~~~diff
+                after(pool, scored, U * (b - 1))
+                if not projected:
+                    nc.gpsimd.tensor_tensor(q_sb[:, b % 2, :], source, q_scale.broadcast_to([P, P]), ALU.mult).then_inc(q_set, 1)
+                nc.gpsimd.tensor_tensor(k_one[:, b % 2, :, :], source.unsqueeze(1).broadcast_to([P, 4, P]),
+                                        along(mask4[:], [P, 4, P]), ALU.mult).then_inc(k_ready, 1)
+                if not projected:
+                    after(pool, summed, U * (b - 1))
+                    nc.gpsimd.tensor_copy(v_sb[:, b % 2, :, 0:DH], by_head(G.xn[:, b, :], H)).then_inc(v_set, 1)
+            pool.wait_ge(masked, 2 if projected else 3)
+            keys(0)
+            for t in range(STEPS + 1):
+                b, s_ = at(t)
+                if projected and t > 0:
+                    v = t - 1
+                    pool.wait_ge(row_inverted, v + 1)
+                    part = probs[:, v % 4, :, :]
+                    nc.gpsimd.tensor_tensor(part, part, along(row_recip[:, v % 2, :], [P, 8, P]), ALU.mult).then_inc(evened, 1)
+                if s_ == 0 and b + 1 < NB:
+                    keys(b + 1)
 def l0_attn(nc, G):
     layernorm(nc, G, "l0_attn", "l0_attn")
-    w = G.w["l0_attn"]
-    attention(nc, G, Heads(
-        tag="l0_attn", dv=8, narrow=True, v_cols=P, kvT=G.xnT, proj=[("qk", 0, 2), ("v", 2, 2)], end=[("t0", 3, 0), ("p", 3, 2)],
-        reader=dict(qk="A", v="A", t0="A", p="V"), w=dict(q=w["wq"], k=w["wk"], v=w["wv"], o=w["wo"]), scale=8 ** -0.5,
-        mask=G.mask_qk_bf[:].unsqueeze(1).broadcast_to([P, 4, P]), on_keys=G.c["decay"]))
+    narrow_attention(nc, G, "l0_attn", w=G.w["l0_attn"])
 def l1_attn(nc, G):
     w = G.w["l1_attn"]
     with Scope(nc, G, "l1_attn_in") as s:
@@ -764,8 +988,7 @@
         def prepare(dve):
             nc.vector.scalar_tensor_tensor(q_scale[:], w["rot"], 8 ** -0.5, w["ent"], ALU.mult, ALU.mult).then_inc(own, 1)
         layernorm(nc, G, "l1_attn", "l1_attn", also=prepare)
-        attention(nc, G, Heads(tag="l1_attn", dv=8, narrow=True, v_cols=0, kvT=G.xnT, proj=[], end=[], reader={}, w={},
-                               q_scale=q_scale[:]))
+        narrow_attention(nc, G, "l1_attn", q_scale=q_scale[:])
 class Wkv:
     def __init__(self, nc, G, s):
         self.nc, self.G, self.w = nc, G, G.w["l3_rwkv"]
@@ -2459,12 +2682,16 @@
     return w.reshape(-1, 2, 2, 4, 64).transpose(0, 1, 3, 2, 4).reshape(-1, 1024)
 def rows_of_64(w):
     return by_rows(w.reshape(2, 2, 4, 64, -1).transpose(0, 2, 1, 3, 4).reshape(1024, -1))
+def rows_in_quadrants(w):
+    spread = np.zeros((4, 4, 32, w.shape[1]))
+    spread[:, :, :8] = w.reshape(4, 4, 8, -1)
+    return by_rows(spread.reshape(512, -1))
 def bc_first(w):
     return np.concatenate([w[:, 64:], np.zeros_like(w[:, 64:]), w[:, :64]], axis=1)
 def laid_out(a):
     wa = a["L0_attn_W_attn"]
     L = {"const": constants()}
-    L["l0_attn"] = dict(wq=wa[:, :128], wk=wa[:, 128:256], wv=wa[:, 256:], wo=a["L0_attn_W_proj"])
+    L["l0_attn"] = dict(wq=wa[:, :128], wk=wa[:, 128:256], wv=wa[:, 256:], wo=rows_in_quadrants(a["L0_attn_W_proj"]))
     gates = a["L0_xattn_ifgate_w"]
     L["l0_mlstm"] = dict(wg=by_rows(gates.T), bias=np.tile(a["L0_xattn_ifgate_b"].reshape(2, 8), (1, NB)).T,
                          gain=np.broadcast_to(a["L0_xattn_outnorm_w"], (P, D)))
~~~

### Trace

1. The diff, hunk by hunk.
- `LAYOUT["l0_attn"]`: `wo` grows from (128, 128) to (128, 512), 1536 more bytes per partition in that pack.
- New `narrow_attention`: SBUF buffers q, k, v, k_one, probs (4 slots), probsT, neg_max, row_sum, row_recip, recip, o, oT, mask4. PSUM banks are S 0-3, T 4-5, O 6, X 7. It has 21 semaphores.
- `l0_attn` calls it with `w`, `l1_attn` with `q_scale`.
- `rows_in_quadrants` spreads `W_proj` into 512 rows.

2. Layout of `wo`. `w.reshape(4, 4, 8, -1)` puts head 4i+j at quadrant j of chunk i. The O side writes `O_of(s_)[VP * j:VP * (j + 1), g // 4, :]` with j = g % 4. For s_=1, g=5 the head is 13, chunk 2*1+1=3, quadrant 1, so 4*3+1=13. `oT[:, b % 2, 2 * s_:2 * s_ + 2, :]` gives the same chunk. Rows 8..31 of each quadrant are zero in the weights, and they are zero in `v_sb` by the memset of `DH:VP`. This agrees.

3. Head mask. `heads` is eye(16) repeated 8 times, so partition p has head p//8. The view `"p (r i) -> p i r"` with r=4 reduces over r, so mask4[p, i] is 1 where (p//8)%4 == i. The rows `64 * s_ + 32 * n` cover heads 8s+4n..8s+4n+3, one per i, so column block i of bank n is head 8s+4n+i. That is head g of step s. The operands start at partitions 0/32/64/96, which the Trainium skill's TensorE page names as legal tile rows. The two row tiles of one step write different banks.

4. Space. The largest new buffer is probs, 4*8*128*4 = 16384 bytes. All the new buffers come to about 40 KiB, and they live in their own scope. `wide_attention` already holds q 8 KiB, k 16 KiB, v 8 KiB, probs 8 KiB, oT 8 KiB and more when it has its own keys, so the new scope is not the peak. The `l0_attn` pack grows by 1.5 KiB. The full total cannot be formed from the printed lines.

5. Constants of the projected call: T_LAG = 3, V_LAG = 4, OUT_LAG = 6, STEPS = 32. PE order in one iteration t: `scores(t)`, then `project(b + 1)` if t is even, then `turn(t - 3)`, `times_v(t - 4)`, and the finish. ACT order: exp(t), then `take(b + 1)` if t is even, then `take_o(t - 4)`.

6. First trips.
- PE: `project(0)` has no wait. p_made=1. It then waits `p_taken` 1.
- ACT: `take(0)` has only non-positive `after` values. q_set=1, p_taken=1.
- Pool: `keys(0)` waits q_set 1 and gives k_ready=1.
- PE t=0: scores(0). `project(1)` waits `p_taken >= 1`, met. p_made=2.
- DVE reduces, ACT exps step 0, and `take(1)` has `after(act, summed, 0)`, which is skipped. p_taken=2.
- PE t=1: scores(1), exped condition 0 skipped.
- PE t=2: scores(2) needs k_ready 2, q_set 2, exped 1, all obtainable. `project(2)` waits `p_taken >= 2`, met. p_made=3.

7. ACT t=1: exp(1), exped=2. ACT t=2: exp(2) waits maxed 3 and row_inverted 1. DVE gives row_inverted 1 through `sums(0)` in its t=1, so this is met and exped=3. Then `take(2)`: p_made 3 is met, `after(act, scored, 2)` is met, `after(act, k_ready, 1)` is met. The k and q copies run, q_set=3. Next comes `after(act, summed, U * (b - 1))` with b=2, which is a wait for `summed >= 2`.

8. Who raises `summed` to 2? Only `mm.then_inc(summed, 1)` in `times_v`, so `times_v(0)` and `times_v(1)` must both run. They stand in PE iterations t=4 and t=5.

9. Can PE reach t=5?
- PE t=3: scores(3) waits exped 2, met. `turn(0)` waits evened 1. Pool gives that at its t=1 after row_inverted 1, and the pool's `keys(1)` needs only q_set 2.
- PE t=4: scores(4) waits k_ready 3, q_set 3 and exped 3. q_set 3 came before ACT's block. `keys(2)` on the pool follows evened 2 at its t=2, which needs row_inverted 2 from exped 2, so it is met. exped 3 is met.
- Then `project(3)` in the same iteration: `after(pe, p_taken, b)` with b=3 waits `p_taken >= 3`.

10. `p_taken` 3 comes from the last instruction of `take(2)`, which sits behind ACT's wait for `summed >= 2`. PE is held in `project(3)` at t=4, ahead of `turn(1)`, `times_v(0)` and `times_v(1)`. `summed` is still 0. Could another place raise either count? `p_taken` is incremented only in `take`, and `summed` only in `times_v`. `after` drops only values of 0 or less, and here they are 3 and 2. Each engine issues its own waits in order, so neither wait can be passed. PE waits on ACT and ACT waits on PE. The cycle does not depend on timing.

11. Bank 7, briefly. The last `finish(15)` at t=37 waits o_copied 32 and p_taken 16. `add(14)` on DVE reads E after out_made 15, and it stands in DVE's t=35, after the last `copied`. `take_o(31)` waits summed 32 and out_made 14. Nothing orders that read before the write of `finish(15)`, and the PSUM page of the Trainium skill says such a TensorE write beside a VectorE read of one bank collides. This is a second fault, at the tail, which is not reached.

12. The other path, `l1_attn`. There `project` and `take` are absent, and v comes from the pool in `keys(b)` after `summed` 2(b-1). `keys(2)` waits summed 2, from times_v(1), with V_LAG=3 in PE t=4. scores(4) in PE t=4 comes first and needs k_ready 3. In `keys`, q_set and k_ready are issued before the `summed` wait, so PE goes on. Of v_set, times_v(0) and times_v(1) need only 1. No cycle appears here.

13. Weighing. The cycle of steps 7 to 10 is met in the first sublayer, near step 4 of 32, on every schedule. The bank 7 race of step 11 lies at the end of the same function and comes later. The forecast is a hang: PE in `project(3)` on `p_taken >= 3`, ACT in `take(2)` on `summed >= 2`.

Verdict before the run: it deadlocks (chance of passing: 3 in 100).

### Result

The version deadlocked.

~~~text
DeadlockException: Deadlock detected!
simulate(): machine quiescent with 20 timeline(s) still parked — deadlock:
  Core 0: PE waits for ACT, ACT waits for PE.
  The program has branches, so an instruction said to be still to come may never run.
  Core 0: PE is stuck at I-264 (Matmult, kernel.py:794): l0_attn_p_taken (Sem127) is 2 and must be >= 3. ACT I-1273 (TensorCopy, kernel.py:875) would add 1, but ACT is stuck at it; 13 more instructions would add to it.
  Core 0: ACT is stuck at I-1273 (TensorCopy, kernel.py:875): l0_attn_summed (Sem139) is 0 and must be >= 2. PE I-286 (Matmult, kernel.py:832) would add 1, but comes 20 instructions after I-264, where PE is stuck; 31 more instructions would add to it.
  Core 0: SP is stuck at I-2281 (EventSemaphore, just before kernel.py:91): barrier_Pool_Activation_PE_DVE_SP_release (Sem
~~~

### What you should do
In the entries above, some lines hold the string "reduces". Copy each of them.

### Result for this exercise
3. Head mask. `heads` is eye(16) repeated 8 times, so partition p has head p//8. The view `"p (r i) -> p i r"` with r=4 reduces over r, so mask4[p, i] is 1 where (p//8)%4 == i. The rows `64 * s_ + 32 * n` cover heads 8s+4n..8s+4n+3, one per i, so column block i of bank n is head 8s+4n+i. That is head g of step s. The operands start at partitions 0/32/64/96, which the Trainium skill's TensorE page names as legal tile rows. The two row tiles of one step write different banks.
- DVE reduces, ACT exps step 0, and `take(1)` has `after(act, summed, 0)`, which is skipped. p_taken=2.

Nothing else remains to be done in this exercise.